Breaking down CCC: CCC = DIO + DSO – DPO. DIO is inventory shelf period, DSO is receivable collection period, and DPO is payable payment period. For PDD, DIO is 0 because it has no inventory, and DSO is close to 0 because receivables are almost nothing, as Temu users have to pay when they order on Temu. And DPO is very long, 3.6 months. Hence, the CCC is -3.6 months.
This means PDD retains the cash that customers pay at the time of purchase for a period of time. Only after a certain amount of time does PDD finally pay the manufacturer, and even then, it’s the purchase price minus PDD’s fee. While PDD will eventually pay this amount, they continuously receive new transactions before each payment is due. As a result, PDD can perpetually maintain a cash reserve equivalent to 3.6 months of transactions.
However, 3.6 months is too long. In reality, PDD pays much earlier. PDD only accounts for its fee as sales. Suppose PDD’s fee is around 10% of the sales price, and the sales price is 100. PDD receives 100 first, then keeps a fee of 10, which becomes PDD’s sales. So the DPO of 3.6 months actually means the payable is paid after 0.36 months (if the fee is 10% of the full price), or 10.8 days after the transaction.
10.8 days is not particularly long, but holding the cash for these 10.8 days provides a significantly positive effect on its operating cash flow.
When CCC is negative, the growth in sales leads to an increase in cash from operations. That’s why this company is so cash-rich. PDD receives the full price but doesn’t have to pay for inventory purchases because it’s just letting merchants use its platform. This gap generates tremendous cash.
If PDD wants to increase its cash, it can easily do so by extending the DPO. There’s proof of this: in 2019, the DPO was insanely long at 22 months. If PDD’s fee is around 10%, this means PDD pays 2.2 months after the product is sold.
As I mentioned, the platform offers huge advantages to merchants. They are willing to wait for 2.2 months to get paid.

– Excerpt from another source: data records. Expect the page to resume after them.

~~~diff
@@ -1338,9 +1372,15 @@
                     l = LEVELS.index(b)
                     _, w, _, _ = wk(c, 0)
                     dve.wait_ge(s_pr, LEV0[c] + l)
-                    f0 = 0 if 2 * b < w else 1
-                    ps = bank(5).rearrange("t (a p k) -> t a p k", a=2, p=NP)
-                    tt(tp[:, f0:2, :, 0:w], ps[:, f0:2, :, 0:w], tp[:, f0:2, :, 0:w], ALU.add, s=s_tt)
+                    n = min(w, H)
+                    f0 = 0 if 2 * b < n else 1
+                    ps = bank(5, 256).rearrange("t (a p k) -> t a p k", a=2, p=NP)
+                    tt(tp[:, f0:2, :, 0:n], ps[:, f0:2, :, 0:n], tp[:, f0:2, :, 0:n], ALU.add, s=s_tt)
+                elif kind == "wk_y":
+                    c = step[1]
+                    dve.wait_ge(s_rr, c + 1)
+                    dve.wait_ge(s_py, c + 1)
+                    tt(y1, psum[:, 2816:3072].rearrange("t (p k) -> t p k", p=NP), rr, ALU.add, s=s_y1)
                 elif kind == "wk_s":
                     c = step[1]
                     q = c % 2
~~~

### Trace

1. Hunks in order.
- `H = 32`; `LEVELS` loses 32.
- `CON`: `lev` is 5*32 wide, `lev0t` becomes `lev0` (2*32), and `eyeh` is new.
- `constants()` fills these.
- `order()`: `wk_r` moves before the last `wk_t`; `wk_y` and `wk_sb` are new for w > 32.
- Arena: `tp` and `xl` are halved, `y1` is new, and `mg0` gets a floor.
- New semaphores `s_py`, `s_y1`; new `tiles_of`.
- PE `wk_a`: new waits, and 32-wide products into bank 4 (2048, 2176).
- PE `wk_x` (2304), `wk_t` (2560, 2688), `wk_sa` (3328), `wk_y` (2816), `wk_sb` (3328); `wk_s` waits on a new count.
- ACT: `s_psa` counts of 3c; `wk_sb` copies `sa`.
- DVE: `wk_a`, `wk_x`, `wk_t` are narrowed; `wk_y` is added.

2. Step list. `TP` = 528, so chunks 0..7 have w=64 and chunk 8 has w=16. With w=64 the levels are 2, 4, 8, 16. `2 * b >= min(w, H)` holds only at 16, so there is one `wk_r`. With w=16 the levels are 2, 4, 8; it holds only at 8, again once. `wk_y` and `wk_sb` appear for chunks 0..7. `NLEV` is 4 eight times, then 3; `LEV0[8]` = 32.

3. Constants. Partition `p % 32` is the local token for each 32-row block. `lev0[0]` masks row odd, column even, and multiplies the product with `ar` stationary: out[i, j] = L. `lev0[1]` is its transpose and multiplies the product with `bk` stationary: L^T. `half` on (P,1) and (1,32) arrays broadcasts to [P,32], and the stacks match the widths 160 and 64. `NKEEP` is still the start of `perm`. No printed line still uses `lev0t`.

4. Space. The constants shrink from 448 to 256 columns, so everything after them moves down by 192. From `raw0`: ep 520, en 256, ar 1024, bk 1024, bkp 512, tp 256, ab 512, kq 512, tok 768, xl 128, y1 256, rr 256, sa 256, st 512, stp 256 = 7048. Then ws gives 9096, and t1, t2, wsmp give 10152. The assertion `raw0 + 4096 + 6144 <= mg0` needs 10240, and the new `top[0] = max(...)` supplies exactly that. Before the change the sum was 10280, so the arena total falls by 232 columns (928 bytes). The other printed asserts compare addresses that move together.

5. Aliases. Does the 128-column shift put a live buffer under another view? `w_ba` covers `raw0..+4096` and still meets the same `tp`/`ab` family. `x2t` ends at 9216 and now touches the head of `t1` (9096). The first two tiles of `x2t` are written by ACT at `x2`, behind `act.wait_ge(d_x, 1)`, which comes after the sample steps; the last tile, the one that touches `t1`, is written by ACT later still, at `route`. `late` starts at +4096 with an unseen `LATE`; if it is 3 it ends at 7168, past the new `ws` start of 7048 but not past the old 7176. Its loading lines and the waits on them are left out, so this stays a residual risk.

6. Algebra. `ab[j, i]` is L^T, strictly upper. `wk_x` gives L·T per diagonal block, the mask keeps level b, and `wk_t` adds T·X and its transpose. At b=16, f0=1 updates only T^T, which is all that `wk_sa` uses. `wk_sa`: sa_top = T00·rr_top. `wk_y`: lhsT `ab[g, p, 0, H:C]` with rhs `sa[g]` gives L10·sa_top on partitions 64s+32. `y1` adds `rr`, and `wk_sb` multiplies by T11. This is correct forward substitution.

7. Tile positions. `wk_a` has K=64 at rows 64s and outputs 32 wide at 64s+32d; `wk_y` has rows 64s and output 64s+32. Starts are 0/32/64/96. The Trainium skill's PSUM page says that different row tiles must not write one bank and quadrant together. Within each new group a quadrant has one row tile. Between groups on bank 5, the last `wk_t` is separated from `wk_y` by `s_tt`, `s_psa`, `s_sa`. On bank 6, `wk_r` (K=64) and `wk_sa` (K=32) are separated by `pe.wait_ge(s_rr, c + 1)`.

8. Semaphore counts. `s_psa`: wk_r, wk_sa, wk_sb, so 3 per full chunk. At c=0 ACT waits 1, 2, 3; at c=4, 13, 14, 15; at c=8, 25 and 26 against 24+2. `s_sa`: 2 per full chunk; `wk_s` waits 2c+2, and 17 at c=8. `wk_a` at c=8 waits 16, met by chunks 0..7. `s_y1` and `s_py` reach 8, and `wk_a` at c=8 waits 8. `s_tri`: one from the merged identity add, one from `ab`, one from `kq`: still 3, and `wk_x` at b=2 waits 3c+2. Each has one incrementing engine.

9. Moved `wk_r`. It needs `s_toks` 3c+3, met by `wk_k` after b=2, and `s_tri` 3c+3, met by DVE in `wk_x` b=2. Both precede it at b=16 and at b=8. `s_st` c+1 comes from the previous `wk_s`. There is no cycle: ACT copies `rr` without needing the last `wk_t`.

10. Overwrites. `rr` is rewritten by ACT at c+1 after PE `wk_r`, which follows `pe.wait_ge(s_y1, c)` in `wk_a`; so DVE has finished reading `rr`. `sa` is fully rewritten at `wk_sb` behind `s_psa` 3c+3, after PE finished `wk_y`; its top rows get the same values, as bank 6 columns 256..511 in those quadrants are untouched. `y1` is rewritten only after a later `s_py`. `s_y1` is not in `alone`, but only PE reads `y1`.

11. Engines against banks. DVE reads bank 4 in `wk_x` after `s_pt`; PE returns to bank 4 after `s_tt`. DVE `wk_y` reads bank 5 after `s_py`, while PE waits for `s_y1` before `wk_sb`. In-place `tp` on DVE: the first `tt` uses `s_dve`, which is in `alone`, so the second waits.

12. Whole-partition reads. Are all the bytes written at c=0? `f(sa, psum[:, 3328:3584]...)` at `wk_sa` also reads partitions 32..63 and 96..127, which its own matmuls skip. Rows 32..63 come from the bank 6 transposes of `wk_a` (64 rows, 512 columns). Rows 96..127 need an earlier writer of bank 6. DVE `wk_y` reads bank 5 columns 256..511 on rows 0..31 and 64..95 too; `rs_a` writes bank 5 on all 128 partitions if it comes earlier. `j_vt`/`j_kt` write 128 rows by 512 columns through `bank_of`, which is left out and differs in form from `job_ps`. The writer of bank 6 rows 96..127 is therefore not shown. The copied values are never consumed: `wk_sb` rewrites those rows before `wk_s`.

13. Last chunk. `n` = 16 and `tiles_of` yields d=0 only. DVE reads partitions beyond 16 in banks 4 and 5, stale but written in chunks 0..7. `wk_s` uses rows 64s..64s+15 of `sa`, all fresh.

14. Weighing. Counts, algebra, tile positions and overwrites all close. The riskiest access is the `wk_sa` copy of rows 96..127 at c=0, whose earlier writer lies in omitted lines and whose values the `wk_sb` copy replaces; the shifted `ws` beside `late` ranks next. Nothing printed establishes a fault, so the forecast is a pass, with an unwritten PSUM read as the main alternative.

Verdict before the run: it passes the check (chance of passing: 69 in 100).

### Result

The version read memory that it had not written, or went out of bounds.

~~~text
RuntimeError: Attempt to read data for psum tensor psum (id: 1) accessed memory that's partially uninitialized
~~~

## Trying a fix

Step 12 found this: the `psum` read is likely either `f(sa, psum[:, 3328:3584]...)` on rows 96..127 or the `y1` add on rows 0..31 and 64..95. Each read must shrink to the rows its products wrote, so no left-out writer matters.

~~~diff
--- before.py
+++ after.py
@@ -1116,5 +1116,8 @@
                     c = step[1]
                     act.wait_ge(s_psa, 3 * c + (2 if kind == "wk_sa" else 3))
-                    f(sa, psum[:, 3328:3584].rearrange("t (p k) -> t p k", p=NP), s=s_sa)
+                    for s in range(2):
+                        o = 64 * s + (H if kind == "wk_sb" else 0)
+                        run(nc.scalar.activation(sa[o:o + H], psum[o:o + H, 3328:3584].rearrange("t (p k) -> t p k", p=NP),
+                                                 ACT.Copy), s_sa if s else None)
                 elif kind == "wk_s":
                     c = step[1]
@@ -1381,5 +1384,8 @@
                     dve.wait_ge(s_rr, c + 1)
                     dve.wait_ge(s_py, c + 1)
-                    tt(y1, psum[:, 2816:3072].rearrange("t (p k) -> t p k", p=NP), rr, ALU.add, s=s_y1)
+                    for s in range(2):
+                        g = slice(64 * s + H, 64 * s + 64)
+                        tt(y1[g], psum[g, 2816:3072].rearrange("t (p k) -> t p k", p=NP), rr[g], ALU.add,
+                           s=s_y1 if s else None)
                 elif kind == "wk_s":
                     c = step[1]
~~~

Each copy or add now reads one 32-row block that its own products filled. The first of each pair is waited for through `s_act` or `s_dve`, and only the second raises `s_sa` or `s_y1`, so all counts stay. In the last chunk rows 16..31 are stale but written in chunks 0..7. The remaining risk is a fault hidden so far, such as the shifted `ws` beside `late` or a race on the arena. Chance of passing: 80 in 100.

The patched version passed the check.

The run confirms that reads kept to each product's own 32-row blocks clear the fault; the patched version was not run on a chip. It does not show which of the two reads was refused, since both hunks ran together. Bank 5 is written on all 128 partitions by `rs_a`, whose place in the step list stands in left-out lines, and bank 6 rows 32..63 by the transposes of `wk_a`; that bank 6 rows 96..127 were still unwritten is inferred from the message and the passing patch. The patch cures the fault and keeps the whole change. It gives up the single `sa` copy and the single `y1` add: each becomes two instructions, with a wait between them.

Moreover, strong cash flow from operations, very little debt, and piled-up cash provide huge trust in PDD. Trust is very important for longer payment periods. Merchants don’t worry about anything, even with payments coming 2.2 months later
For those who want to know how CCC actually affects cash:
Suppose you can sell a product for twice the price you bought it for. For example, in year 1, you buy inventory for 100 and sell it for 200, but you don’t pay the payable of 100. In this case CCC consists of DPO: -100(payable) / 200(sales) * 12 months = -6 months. The profit is sales 200 – cost of sales 100 = 100. Cash flow from CCC is sales increase of 200 (from 0 to 200) * 6 (CCC) / 12 = 100. So total cash flow is profit + cash flow from CCC = 100 + 100 = 200.

You can calculate the second and third year in the same way. For example, in the second year, you pay the payable from last year -100, you sell things for +400, and you get a new (200) payable but don’t pay it yet, so there’s a ±0 cash flow from payables. So the total cash flow is +300. You can also magically calculate this as the total of profit 200 and cash from CCC 100 (sales increase of 200*6/12) = +300.
Anyway, you now see how negative CCC and profit contribute to cash flow. Increasing both of them improves your cash position.
If CCC is positive, the opposite happens and sales increases reduce your cash. So make sure to keep your CCC low; even negative is the best.
PDD has invested the cash from operations heavily in S&M (sales and marketing) in the past, spending an amount equal to 71% of its revenue in 2020. And that investment has turned out very well. Sales increased significantly in the past (125 times higher sales in 6 years). But now the relative amount of S&M is decreasing, they have to come up with new ideas about how to use their piled-up cash to earn future cash flow.